See map optional parameters for additional configuration options, including batch_prompt and max_batch_size.

Tool-equipped filter agents

In Python, filter supports agent=docetl.Agent(...) just like map. The filter agent can call tools over multiple turns, then returns the filter's single boolean output field. DocETL drops that boolean field from kept rows.

import docetl

@docetl.tool
def has_active_legal_hold(account_id: str) -> bool:
    """Return whether an account is currently under legal hold."""
    return account_id in {"acct_1042", "acct_7788", "acct_9910"}

agent = docetl.Agent(tools=[has_active_legal_hold], max_turns=5, max_tool_calls=3)

frame = frame.filter(
    prompt=(
        "Keep only records that require compliance review. Use "
        "has_active_legal_hold for account {{ input.account_id }} and consider "
        "the event text: {{ input.event_text }}"
    ),
    output={"schema": {"keep": "bool"}},
    model="azure/gpt-4o-mini",
    agent=agent,
)

Agent configs are Python-only and cannot be exported to YAML. Filters with agent= cannot currently be combined with cascade, because cascades use a separate proxy/oracle execution path.

See the Python API reference for the full API and the Tool-Equipped Agents tutorial for an end-to-end tool-equipped pipeline.

Model Cascade (cost reduction)

A cascade block runs a cheap proxy model on all items first and only escalates uncertain cases to the expensive oracle model, with a statistical quality guarantee.

- name: is_relevant
  type: filter
  model: gpt-4o
  prompt: "Is this document about climate policy? {{ input.text }}"
  output: { schema: { keep: "bool" } }
  cascade:
    proxy_model: gpt-4o-mini
    target: 0.95
pipeline = pipeline.filter(
    name="is_relevant",
    model="gpt-4o",
    prompt="Is this document about climate policy? {{ input.text }}",
    output={"schema": {"keep": "bool"}},
    cascade={"proxy_model": "gpt-4o-mini", "target": 0.95},
)
Parameter Description Default
proxy_model The cheap model for the proxy pass (required)
guarantee accuracy, precision, recall, or precision+recall recall
target Target value for the guarantee metric, in (0, 1) (required)
delta Failure probability; guarantee holds w.p. 1 - delta 0.05
label_budget Max oracle calls spent learning the threshold 400

proxy_model can be a chat model (scored by logprobs) or an embedding model like text-embedding-3-small (a logistic head is fitted on an oracle-labeled slice of the budget — far cheaper per item for high-volume topical filters).

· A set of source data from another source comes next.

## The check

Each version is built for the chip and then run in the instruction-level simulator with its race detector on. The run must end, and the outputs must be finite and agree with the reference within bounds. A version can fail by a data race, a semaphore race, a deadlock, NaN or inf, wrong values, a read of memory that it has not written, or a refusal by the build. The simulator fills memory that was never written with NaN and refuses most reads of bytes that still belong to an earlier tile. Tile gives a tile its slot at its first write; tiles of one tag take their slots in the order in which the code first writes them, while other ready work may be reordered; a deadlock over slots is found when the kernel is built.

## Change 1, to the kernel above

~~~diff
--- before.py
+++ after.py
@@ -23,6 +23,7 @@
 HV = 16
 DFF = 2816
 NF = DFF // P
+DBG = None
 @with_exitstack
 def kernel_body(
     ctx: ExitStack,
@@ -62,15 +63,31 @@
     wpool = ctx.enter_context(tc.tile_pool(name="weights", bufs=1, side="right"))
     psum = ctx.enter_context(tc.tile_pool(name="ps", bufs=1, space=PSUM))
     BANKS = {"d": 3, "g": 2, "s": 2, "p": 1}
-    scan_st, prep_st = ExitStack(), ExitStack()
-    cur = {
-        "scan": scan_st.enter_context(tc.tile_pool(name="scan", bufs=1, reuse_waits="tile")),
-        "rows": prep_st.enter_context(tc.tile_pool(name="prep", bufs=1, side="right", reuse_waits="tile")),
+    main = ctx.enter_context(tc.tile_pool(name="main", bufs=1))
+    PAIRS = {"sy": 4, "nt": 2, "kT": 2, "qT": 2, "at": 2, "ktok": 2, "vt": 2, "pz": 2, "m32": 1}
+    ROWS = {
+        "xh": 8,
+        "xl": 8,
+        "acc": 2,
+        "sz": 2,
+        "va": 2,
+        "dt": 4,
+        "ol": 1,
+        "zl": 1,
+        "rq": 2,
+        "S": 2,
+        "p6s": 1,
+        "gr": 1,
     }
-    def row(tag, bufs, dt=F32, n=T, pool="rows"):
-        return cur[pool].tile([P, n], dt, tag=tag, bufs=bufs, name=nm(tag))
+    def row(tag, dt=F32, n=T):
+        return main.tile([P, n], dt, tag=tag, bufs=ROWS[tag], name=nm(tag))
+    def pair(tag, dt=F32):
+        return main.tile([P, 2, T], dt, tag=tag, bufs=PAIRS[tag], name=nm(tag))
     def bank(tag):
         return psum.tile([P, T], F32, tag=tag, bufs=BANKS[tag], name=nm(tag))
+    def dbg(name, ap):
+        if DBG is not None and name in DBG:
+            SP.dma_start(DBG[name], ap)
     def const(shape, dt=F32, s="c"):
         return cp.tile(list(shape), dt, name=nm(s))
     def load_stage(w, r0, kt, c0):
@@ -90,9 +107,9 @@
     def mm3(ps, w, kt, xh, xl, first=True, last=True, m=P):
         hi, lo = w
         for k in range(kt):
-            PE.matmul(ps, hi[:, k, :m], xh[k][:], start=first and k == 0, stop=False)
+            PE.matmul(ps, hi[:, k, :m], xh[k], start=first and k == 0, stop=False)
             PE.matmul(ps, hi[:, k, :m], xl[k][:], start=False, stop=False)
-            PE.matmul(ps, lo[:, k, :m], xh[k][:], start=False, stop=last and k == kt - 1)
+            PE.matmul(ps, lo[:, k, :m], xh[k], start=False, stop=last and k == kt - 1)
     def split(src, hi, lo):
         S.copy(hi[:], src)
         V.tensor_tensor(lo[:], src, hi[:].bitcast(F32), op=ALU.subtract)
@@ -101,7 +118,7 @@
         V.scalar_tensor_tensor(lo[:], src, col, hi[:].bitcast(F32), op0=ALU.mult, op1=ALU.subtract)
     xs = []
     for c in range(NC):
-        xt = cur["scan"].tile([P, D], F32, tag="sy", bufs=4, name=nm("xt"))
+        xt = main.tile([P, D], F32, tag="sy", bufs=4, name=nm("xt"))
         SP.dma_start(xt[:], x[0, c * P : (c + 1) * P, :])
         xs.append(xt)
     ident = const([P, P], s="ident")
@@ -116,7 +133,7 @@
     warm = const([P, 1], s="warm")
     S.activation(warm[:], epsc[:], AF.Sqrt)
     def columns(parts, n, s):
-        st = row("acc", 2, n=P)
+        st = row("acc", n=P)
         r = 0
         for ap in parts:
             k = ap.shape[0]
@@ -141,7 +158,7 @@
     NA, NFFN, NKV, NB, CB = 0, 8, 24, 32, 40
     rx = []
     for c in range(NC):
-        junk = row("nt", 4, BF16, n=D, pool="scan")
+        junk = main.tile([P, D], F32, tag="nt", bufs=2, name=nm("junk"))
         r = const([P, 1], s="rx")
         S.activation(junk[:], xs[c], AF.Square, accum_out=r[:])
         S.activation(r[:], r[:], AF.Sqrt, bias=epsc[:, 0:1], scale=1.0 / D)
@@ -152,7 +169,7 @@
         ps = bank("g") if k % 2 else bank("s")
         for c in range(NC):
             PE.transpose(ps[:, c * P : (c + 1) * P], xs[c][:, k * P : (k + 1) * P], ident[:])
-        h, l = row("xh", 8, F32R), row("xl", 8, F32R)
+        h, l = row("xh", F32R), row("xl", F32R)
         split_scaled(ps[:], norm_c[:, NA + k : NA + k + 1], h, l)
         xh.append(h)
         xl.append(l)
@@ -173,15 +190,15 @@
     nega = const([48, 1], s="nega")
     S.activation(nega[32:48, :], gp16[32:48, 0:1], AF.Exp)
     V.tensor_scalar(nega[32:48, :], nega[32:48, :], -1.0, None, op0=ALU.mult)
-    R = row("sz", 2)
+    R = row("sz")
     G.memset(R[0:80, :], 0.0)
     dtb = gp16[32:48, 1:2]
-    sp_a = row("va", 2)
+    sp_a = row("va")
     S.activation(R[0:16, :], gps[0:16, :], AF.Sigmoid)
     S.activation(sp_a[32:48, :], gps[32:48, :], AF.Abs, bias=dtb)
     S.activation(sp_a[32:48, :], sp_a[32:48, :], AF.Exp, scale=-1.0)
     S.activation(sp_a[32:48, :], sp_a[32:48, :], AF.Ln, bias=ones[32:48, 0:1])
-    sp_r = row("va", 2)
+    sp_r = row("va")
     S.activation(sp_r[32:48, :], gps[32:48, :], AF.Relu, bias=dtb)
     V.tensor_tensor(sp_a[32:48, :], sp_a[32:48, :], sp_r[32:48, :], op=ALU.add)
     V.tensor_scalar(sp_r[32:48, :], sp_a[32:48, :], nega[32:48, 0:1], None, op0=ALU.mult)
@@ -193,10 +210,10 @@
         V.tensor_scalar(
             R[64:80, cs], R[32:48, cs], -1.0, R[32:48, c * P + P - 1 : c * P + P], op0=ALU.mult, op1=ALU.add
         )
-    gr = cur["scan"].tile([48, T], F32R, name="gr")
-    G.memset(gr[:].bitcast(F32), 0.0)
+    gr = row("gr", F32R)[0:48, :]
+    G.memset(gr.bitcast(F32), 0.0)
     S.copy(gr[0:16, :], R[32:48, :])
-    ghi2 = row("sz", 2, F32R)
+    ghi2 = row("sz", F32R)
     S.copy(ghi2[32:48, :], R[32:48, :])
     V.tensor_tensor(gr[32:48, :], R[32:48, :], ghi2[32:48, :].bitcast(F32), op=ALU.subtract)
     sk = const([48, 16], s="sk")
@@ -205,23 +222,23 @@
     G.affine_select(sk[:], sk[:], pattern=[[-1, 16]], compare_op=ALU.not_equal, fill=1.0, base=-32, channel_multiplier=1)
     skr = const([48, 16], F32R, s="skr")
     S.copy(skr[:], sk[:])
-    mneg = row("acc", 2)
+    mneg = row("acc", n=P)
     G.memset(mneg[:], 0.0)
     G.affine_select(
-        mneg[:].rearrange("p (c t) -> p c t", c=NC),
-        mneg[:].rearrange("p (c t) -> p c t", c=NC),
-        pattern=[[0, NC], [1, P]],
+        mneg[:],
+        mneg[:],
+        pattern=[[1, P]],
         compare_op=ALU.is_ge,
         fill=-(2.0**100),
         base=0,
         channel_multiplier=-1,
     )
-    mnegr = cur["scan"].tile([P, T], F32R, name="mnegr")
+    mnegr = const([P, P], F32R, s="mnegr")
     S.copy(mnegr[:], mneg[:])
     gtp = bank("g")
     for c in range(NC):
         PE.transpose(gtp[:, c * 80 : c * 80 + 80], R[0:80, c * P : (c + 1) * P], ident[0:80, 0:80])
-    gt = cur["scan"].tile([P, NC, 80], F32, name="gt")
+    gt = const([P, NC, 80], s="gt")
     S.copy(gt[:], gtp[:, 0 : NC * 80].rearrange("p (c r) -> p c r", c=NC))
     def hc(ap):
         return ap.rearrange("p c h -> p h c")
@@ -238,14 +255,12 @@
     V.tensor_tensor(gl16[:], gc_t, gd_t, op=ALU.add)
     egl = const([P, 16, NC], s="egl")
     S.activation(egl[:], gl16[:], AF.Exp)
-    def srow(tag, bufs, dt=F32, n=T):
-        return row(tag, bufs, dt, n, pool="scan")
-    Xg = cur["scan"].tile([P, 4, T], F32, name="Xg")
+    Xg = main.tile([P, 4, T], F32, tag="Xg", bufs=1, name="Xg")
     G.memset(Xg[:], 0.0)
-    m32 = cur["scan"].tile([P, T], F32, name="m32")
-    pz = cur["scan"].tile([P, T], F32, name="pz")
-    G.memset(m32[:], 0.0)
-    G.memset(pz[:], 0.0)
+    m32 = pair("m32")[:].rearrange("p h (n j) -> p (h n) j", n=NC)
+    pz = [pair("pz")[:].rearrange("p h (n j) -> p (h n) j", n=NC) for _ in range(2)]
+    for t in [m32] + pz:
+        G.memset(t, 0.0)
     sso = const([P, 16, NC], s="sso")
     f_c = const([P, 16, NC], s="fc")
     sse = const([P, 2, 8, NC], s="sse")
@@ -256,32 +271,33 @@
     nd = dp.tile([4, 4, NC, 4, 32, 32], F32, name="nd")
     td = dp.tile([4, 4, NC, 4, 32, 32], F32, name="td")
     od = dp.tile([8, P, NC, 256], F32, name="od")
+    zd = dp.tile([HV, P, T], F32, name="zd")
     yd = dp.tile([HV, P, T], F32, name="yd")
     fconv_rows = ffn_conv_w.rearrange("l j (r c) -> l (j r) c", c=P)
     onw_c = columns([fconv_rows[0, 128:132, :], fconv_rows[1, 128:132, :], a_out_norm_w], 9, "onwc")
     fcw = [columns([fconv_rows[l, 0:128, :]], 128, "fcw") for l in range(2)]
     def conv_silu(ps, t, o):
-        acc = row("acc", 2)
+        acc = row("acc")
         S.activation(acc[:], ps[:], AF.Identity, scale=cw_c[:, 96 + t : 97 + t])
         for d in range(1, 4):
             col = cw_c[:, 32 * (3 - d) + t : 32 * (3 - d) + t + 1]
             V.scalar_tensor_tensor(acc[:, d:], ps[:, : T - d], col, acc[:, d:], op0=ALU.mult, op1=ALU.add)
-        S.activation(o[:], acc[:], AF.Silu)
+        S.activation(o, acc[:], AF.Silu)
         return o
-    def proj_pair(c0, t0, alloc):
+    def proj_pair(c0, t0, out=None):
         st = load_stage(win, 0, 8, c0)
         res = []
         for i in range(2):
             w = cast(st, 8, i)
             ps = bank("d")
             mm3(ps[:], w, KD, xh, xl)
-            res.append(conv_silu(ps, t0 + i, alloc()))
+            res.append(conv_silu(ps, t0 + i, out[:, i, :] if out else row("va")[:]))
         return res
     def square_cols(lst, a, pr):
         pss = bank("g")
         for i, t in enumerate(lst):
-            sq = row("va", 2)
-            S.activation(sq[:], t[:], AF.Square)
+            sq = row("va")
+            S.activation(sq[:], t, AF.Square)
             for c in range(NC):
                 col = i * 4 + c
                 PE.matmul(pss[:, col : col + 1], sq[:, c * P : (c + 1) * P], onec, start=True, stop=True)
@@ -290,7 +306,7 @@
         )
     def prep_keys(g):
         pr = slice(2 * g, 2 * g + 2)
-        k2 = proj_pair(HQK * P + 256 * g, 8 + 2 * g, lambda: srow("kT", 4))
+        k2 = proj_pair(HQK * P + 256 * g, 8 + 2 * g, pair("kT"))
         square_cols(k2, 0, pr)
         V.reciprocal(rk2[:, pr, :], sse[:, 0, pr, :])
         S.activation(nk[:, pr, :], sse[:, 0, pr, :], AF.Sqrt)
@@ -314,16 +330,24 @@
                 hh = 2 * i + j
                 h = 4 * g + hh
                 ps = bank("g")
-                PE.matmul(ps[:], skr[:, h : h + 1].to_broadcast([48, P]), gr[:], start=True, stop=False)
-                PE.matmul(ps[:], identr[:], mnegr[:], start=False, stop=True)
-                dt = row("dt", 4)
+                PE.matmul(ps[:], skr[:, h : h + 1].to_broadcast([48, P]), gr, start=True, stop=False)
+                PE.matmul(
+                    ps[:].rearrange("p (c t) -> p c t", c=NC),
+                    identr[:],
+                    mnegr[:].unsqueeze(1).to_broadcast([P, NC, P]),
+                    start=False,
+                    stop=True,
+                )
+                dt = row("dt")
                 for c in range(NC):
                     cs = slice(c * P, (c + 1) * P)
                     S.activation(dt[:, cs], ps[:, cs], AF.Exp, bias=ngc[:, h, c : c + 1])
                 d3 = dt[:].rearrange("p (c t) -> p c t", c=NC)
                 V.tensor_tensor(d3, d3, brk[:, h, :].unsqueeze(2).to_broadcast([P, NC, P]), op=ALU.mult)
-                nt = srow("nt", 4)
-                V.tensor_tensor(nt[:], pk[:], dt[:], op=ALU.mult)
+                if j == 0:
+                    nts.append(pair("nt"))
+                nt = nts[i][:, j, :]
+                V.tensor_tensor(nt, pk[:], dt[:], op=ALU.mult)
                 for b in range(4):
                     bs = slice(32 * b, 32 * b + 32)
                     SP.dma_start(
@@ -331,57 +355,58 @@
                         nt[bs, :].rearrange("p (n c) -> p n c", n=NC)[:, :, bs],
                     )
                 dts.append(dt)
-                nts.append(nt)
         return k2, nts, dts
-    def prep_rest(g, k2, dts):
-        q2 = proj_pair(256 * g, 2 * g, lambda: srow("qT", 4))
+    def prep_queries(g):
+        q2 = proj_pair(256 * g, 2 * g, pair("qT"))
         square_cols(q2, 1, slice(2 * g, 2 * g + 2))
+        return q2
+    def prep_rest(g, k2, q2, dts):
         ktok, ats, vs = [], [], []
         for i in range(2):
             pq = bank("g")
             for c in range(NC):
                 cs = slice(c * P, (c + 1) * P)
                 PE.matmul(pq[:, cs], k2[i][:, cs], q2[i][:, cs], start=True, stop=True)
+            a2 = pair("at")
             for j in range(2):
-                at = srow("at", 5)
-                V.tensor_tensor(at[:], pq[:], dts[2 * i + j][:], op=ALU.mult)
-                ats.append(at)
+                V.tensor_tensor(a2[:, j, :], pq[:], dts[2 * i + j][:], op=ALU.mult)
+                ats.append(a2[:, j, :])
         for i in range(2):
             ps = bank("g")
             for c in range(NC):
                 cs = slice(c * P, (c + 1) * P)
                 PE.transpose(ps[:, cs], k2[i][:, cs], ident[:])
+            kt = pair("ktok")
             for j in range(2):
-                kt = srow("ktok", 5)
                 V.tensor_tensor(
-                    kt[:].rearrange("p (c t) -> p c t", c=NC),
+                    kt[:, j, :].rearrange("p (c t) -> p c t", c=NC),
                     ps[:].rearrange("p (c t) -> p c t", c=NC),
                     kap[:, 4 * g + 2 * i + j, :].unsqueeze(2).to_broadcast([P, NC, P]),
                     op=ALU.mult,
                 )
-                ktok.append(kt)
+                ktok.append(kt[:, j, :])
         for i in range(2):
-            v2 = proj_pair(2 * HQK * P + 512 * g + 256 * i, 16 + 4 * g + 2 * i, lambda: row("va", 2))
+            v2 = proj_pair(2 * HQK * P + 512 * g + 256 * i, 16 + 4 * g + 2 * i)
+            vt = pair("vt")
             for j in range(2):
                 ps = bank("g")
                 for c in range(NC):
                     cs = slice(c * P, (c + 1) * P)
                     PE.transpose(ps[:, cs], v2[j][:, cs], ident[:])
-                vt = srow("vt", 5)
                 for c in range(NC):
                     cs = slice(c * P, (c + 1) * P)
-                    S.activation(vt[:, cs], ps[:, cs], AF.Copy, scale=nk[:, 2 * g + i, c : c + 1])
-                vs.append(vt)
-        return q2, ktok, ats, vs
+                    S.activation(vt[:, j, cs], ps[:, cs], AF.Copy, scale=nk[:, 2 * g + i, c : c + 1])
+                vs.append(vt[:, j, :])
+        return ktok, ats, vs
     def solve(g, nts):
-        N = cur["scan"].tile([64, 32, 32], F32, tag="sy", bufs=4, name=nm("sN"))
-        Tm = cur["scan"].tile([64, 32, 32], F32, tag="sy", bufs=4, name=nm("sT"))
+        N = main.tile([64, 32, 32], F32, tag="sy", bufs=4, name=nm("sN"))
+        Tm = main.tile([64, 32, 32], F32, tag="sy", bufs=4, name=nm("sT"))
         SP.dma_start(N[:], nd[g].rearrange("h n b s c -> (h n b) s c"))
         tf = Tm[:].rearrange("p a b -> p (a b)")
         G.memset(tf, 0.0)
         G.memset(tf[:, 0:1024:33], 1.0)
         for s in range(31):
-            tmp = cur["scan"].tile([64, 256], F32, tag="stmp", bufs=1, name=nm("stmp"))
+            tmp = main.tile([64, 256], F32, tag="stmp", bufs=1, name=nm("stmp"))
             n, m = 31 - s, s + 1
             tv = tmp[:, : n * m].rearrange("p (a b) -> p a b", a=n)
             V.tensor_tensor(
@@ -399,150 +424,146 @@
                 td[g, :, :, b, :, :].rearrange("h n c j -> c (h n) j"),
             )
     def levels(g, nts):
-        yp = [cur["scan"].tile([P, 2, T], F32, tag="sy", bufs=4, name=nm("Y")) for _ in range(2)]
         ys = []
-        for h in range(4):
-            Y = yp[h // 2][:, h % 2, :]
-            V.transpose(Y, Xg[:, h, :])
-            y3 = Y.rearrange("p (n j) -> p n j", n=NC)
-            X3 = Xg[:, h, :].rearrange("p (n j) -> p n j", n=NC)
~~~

See Model Cascades with BARGAIN for full details, guarantee explanations, and examples.

Limiting filtered outputs

For filter, limit counts only retained documents (boolean output true). DocETL evaluates inputs until it has collected limit passing documents, then stops scheduling LLM calls — so you can request "the first N matches" without scoring the entire dataset.

Validation

For more details on validation techniques and implementation, see operators.

Best Practices

  1. Boolean Output: The output schema must have exactly one boolean field; write the prompt so the LLM produces a clear true/false judgment.
  2. Data Flow Awareness: Unlike Map, Filter reduces the size of your dataset.